I'm trying a problem which asks which axioms of ZFC hold - under the assumption that there exists a weakly inaccessible cardinal $\kappa$ - inside $V_{\kappa}$ ($\kappa$ being such a cardinal).
I am relatively sure I have argued that everything holds except replacement which I am struggling with. I don't seem to have used the weakly inaccessible cardinal part with the others, so I am guessing this is where it comes in, but I'm not even sure what I'm meant to be considering. If I take $x\in V_{\kappa}$ and consider some function defined on $x$, am I considering functions into $V_{\kappa}$ only? Even if this is the case, how do I use regularity of $\kappa$ to argue $f(x)\in V_{\kappa}?$
If $\kappa$ is strongly inaccessible, then Replacement holds in $V_\kappa$; but if $\kappa$ is only weakly inaccessible, then there is some $\lambda<\kappa$ such that $2^\lambda\geq\kappa$.
Now, ZF proves that every well-ordered set is isomorphic to an ordinal, but we can now find a well-ordered set inside $V_\kappa$ whose order type is $\kappa$, and therefore is not isomorphic to any ordinal inside $V_\kappa$.

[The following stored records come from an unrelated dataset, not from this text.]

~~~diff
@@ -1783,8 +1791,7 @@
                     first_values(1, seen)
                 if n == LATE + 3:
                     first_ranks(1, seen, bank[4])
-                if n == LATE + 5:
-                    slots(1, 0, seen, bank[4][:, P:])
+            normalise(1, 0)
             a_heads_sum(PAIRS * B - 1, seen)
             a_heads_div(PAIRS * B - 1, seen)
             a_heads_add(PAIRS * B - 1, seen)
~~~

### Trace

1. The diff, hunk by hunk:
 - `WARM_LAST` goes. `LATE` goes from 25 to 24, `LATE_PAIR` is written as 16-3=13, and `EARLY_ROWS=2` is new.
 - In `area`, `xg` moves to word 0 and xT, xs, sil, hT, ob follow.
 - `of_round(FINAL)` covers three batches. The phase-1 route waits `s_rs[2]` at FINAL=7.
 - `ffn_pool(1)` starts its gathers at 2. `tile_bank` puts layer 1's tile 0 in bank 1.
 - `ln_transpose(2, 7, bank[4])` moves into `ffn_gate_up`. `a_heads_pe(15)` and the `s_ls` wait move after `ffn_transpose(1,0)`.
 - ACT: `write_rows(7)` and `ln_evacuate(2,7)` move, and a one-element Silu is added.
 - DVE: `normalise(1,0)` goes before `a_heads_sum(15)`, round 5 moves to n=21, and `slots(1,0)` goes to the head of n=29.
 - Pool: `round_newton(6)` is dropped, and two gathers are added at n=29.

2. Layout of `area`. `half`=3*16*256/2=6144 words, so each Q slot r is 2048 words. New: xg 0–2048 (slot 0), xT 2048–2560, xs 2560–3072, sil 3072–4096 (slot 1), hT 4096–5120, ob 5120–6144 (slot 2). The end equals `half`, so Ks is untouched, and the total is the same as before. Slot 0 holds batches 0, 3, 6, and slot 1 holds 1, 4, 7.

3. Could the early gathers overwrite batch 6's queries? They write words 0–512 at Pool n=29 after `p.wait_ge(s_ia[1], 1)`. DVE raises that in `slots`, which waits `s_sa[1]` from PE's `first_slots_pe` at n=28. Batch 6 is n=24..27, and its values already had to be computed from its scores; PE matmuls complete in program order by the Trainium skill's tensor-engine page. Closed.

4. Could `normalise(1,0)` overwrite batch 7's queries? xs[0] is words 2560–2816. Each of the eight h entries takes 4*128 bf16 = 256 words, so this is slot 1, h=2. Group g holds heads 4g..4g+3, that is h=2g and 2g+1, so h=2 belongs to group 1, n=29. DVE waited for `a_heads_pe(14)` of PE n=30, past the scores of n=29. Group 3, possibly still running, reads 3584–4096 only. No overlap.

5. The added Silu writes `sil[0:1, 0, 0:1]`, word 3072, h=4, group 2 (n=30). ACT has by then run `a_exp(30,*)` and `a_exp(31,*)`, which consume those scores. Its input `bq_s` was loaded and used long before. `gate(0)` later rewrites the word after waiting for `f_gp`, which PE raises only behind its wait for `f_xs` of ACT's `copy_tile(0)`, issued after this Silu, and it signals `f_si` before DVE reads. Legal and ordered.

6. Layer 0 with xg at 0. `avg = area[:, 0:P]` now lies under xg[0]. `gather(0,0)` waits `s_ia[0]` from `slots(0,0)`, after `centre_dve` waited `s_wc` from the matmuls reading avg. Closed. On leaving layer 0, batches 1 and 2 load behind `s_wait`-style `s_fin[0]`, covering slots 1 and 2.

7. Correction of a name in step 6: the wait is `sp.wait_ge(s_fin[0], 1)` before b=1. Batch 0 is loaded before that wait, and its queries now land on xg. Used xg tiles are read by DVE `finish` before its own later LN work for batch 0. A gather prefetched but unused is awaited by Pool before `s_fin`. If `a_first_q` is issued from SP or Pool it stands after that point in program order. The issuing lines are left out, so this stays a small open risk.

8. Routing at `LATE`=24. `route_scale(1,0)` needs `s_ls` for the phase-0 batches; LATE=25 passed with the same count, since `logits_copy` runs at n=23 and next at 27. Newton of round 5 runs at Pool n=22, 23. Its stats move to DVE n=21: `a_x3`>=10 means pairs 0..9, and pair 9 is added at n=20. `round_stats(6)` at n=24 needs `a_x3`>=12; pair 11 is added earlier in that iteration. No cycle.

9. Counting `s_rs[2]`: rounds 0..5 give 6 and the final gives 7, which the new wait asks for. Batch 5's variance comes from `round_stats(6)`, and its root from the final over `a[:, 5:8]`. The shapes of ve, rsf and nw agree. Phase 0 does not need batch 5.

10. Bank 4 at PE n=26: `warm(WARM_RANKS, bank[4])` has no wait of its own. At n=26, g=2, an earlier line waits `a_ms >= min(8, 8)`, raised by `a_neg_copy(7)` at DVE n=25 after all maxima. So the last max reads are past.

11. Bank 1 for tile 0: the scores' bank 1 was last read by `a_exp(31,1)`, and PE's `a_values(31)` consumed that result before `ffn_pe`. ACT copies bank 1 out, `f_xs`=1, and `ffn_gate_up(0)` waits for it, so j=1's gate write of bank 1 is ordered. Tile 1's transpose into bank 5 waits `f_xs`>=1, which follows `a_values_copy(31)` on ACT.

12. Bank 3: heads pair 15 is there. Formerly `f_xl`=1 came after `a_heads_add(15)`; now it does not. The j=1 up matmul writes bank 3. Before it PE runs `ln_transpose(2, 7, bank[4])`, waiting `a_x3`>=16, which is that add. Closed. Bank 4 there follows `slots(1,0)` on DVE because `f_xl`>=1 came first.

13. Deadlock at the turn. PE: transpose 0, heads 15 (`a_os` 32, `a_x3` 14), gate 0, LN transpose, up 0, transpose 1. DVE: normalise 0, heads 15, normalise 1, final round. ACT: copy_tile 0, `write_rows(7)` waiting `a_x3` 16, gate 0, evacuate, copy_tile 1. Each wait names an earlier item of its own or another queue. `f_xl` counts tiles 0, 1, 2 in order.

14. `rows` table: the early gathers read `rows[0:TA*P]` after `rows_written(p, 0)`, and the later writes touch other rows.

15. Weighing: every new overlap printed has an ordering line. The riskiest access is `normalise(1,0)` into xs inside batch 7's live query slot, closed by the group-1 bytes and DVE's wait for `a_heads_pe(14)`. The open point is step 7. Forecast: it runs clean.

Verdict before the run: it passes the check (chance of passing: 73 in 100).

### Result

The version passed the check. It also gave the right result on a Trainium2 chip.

Interestingly, the regularity of $\kappa$ is not what gives you Replacement. In fact, the least $\kappa$ such that $V_\kappa$ is a model of ZF has cofinality $\omega$ (if such $\kappa$ exists, of course). However, regularity does provide you with an guarantee that if all sets inside $V_\kappa$ have cardinality less than $\kappa$, then any function applied to them will also have cardinality less than $\kappa$.